Modality Alignment Stage: Alignment of image and text modalities was achieved using a subset of the DFN-2B dataset.
Continue Pre-training Stage: The focus was on integrating mathematical knowledge using the InfiMM-WebMath-40B dataset, keeping the vision encoder frozen and training the Perceiver Resampler and LLM.
Instruction Fine-tuning Stage: Diverse instruction datasets were utilized to acclimate models to common chat templates and question-answer formats in mathematical contexts.

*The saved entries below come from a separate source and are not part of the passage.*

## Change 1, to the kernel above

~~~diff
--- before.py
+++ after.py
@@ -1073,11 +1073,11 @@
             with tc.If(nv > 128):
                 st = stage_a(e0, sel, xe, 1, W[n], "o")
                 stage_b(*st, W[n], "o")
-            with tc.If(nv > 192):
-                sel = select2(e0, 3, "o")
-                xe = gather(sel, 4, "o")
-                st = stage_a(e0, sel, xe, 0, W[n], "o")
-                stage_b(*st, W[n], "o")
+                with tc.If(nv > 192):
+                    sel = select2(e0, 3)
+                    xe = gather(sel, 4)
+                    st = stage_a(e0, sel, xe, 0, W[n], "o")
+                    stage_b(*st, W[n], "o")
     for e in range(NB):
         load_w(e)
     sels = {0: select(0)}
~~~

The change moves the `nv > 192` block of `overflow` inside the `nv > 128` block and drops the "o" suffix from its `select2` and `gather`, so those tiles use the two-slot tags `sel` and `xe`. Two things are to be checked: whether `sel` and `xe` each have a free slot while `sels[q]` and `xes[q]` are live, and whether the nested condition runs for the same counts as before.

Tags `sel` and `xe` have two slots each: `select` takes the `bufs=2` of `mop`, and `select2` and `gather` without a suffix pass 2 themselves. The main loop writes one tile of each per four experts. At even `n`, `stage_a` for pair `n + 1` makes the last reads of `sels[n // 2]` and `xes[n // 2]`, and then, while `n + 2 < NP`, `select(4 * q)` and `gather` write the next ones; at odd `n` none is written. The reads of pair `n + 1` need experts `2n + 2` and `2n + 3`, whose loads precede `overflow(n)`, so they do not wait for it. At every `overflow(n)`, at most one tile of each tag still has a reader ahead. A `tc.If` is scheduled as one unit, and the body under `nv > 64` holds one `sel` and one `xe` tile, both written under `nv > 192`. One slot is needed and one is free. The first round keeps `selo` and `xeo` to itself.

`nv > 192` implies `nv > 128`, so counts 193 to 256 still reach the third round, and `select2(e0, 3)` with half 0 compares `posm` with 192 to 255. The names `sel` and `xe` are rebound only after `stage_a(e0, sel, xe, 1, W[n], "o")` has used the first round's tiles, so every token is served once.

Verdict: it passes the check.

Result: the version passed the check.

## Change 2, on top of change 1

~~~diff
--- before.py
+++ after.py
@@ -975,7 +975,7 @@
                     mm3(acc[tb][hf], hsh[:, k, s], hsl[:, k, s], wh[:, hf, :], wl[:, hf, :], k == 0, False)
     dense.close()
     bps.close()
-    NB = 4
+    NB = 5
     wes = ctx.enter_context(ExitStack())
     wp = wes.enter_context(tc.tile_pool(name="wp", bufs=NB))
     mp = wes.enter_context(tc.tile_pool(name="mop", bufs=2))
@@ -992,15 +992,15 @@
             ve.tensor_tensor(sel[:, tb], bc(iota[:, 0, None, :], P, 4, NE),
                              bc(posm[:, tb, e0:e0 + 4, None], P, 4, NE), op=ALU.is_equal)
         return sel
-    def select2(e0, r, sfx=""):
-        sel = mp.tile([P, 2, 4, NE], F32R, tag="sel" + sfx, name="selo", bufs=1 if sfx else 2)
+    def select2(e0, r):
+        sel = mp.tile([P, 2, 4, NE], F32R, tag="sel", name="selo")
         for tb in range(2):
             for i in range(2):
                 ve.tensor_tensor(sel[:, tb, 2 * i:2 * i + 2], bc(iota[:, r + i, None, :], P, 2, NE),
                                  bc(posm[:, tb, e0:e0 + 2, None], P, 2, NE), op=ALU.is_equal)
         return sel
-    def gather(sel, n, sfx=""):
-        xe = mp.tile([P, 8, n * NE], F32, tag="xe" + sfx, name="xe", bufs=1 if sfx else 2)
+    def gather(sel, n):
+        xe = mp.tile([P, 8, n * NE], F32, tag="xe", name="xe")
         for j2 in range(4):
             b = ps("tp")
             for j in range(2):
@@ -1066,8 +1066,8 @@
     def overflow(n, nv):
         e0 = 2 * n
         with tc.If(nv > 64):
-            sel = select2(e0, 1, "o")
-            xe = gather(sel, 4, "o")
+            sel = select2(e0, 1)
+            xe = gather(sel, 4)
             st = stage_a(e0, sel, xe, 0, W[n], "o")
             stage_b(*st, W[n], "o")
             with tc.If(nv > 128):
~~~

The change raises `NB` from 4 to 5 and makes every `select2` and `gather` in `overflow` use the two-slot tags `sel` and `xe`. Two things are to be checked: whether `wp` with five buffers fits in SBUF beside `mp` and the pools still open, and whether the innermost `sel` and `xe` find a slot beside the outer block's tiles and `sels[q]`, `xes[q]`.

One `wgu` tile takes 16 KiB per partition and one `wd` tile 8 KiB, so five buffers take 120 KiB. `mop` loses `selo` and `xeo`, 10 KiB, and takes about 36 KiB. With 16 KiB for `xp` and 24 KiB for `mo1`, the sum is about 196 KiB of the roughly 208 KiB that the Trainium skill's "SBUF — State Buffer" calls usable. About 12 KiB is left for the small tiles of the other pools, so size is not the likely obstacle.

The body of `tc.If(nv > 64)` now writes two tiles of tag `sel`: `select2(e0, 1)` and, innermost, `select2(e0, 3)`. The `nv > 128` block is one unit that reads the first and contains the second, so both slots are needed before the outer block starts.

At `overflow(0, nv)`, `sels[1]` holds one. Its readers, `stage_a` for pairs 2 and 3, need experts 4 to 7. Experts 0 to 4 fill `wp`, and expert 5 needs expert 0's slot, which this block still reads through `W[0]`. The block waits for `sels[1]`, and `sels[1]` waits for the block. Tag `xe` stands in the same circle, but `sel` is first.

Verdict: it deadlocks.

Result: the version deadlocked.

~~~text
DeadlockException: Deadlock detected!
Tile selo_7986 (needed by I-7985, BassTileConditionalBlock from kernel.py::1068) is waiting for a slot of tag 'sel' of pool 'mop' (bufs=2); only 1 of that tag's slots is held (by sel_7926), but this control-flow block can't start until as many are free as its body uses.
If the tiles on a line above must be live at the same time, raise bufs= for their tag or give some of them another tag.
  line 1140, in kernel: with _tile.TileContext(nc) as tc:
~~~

Numerical Results and Comparative Performance

The paper reported substantial improvements in the mathematical reasoning capabilities of models trained on InfiMM-WebMath-40B, evaluated using benchmarks like MathVerse and We-Math:

MathVerse: InfiMM-Math models demonstrated superior performance across multiple categories, significantly outperforming multiple open-source and proprietary models, achieving a notable 34.5 score for DeepSeek-Coder-1.5-7B, compared to the leading proprietary model, GPT-4V (39.4), but significantly surpassing other open-source models like LLaVA-NeXT and Maverick.
We-Math: InfiMM-Math models exhibited strong results (an average score of 20.6), higher than many existing models, highlighting the robust multimodal understanding and reasoning enabled by the new dataset.

Implications and Future Directions

The introduction of InfiMM-WebMath-40B addresses a critical void in the open-source community by providing a comprehensive multimodal mathematical dataset for MLLMs. The improvements in performance across benchmarks underscore the potential of multimodal pre-training for enhancing mathematical reasoning.

Future research could explore integrating more sophisticated visual encoders tailored for mathematical symbols and diagrams, which are essential for disciplines requiring multimodal understanding. Moreover, applying reinforcement learning techniques to further enhance reasoning capabilities can also be explored. The developments from this work set a foundation for advancing the mathematical understanding of AI models, paving the way for more nuanced and accurate problem-solving abilities in specialized scientific fields.